A resulting 271-page report, issued late last year, found that 53 percent of examiners surveyed believed the system favored insurers. In addition, nearly a third of doctors chosen by injured workers to care for their injuries said they felt pressured to agree with examiners' reports.

"The data supports there is bias in the system," wrote Jan Miller, the division's communications and training manager and head of the committee.

State officials also found evidence of inherent barriers to injured workers. One in five patients surveyed said they drove more than 100 miles for an insurer-requested exam. Yet the state has no method for handling worker complaints about the distance traveled or examiners themselves, who operate without state-adopted professional or ethical standards.

"There are credible and unbiased IME physicians in the system," the study found. "But the system has become tainted from historical incidents as well as IME physicians who rely on insurer medical examinations as their entire income."

Krzak injured her back in October 2003 lifting a beverage cart over a threshold during a flight from Ontario, Canada, to Portland. A magnetic scan a month after the incident found three bulging discs in her back. Doctors gave her repeated epidural steroid injections to ease her pain, excused her from work and limited her lifting to 10 pounds. But she has needed painkillers ever since, she said, though she's since regained motion and returned to swimming and yoga.

She filed a workers' compensation claim immediately after the injury that was at first accepted by her employer's insurance claims manager. But the management firm required her to fly from her home in Florida to Portland twice in 2004 for examinations.

Both times, at exams arranged by Oregon Medical Evaluations Inc., examiners contradicted her attending doctors in Florida, finding her back injury "mild" and Krzak fit to go back to work "at any time," according to reports provided by Krzak's attorney.

The second exam in April 2004 concluded she was suffering from "a pre-existing degenerative disease of the lumbar spine," a natural effect of aging, and suggested she could return to work as a flight attendant.

Krzak said the examiners arrived at their conclusion without taking X-rays or MRIs, asking her to bend her legs and back instead.

"It just didn't feel like a medical examination," she said. "It was more like being on a witness stand in court where they were just questioning you and questioning you. And if you tried explaining anything, they'd cut you off."

Later that April, her employer's claims manager accepted her claim, then, four days later, denied it to be retroactive effective January 2004, citing the finding of a pre-existing condition.

Claims managers with the Portland office of ESIS Inc., which handles claims for Krzak's employer, declined to comment. Lannitta Walden, president of Oregon Medical Evaluations, referred questions to the doctors.

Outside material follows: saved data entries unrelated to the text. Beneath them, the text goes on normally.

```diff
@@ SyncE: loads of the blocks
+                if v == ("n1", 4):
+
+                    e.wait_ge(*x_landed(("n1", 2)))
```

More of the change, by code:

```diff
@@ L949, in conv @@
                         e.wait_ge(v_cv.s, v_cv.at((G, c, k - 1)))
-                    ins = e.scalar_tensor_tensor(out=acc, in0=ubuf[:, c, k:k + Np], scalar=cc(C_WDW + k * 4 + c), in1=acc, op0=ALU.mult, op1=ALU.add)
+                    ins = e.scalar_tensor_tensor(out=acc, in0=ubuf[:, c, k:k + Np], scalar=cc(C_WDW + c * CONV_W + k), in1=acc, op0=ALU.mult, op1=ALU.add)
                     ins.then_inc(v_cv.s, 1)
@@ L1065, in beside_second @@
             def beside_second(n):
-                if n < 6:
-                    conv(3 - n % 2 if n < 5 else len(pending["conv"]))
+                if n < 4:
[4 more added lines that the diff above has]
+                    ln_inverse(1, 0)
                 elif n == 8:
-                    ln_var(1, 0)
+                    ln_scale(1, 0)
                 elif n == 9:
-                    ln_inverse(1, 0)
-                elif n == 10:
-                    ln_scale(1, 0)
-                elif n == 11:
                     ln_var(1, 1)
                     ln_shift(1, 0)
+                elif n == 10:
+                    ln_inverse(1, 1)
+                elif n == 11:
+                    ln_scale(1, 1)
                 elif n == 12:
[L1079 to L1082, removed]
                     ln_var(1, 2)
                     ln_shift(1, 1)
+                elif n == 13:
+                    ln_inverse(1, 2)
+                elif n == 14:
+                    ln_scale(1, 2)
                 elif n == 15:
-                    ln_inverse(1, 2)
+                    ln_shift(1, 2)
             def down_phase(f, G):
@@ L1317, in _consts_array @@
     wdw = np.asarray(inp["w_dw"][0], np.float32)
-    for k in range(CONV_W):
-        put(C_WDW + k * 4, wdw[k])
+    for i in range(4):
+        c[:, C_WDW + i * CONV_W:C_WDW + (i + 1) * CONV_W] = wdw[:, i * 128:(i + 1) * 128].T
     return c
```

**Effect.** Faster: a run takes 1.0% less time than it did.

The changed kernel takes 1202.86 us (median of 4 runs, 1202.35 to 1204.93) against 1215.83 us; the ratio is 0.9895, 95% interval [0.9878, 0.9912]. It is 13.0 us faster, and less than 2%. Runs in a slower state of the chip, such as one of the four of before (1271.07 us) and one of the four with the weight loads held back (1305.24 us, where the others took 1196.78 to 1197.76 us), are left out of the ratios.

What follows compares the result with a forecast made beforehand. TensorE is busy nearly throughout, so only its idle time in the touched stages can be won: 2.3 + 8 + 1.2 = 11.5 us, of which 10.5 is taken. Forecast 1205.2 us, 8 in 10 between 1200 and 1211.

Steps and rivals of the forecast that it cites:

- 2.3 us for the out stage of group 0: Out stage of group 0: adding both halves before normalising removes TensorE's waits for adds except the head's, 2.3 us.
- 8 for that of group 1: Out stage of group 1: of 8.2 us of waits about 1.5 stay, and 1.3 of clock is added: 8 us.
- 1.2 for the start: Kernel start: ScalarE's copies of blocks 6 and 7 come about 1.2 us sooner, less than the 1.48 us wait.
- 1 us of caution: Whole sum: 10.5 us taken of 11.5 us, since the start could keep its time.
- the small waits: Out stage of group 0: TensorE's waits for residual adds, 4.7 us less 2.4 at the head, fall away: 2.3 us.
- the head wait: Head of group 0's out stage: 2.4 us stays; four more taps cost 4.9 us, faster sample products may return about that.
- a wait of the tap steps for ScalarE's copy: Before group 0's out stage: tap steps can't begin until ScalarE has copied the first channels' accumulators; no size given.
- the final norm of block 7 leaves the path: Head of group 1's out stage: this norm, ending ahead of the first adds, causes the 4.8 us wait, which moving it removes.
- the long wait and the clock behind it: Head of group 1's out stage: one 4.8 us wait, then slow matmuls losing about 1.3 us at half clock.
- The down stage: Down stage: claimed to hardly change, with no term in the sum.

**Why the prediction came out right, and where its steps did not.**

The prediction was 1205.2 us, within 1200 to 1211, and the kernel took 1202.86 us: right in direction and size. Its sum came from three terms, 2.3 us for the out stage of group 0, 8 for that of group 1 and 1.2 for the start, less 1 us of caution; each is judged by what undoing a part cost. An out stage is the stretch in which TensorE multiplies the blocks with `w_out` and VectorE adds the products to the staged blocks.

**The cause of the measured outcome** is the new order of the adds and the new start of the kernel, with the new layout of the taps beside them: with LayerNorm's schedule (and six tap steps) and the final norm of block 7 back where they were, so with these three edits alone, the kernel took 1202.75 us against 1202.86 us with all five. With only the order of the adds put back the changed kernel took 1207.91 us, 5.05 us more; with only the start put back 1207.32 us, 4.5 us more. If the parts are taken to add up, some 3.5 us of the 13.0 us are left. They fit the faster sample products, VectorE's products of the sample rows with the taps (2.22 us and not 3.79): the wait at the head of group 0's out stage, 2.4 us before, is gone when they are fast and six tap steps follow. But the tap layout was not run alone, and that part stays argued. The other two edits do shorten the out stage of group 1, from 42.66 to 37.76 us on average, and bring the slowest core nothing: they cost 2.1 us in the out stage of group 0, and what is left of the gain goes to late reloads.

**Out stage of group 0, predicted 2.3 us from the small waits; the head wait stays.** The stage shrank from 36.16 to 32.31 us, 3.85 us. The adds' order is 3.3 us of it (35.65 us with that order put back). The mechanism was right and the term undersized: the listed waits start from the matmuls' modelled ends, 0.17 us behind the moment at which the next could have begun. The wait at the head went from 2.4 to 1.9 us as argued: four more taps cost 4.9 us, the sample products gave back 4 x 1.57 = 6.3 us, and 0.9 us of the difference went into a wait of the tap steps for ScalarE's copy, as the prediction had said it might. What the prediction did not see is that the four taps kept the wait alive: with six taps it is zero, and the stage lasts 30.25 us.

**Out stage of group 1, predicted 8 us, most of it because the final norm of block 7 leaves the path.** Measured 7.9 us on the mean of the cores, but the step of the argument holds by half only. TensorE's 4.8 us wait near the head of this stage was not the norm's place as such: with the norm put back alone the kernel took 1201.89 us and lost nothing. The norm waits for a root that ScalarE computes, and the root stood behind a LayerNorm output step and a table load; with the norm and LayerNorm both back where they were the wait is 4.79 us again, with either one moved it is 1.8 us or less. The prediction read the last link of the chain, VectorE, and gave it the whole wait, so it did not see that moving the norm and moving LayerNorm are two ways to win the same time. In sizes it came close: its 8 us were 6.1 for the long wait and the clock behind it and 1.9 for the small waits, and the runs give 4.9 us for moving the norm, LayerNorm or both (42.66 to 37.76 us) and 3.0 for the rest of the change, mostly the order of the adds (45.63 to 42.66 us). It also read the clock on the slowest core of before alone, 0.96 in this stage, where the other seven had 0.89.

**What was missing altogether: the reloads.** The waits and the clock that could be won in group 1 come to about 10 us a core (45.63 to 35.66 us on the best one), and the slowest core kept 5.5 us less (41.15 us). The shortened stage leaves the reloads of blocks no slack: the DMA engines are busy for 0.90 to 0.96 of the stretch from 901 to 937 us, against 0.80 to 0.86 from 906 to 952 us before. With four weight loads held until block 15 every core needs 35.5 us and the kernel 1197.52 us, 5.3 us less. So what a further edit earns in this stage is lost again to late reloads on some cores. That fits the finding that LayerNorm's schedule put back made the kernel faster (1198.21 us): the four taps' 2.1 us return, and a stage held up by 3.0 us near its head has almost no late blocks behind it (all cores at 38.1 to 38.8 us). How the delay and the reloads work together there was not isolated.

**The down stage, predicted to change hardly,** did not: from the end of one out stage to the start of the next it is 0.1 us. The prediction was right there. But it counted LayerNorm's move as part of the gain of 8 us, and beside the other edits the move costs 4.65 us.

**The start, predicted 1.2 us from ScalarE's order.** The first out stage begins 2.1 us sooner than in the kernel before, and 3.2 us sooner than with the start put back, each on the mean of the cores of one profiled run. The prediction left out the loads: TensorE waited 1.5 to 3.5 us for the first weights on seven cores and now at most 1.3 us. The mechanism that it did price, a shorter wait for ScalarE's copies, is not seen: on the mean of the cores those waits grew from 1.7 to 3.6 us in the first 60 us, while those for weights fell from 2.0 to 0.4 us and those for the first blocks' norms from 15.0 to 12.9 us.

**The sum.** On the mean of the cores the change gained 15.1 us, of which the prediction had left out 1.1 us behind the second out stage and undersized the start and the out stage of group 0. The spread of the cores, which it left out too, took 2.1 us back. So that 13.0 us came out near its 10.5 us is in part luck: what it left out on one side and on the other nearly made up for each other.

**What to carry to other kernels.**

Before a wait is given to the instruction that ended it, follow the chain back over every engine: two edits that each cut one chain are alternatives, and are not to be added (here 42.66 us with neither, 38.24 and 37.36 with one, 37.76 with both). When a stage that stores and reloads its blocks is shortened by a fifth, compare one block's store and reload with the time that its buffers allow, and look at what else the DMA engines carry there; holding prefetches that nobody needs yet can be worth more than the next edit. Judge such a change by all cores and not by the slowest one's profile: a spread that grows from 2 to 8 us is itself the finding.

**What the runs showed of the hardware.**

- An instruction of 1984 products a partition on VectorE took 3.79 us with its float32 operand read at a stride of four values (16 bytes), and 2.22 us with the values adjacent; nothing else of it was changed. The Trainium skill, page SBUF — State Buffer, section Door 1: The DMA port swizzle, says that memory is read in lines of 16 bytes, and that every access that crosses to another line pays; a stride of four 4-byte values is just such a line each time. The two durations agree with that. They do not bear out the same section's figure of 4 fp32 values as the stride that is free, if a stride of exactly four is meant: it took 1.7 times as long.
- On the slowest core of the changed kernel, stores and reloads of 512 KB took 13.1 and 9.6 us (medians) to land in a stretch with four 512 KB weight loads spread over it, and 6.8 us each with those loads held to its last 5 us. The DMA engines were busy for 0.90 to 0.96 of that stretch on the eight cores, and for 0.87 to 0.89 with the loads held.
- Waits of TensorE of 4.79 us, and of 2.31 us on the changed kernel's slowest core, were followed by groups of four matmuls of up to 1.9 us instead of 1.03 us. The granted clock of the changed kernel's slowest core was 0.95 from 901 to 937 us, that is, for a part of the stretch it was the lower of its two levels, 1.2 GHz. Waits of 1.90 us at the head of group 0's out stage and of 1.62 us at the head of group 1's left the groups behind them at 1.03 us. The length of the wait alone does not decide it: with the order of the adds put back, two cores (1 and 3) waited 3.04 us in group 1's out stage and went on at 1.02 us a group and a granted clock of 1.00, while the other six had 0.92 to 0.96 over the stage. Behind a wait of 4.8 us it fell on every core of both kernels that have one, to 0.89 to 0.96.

"We are the facilitator," Walden said. "We are not the expertise."

Ernest Delmazzo, a worker advocate who has long pushed for workers' compensation reforms, considers SB311 a major victory, though he wanted more protections for workers, including a right to record the exam.

"This bill is far from what we feel should be appropriate," said Delmazzo, who operates a Web site, www.injuredworker.org. "But obviously, it's a huge step forward considering there's zero oversight."

The bill boasts an unusual coalition of support from both worker advocates and business lobbyists, following months of negotiations.

Aside from the "independent" name change, it includes a penalty for workers who fail to show up for exams.

"The outcome for the IMEs could've been . . . a lot worse," said J.L. Wilson, the Oregon director for the National Federation of Independent Business. "We actually think it's a good thing for business."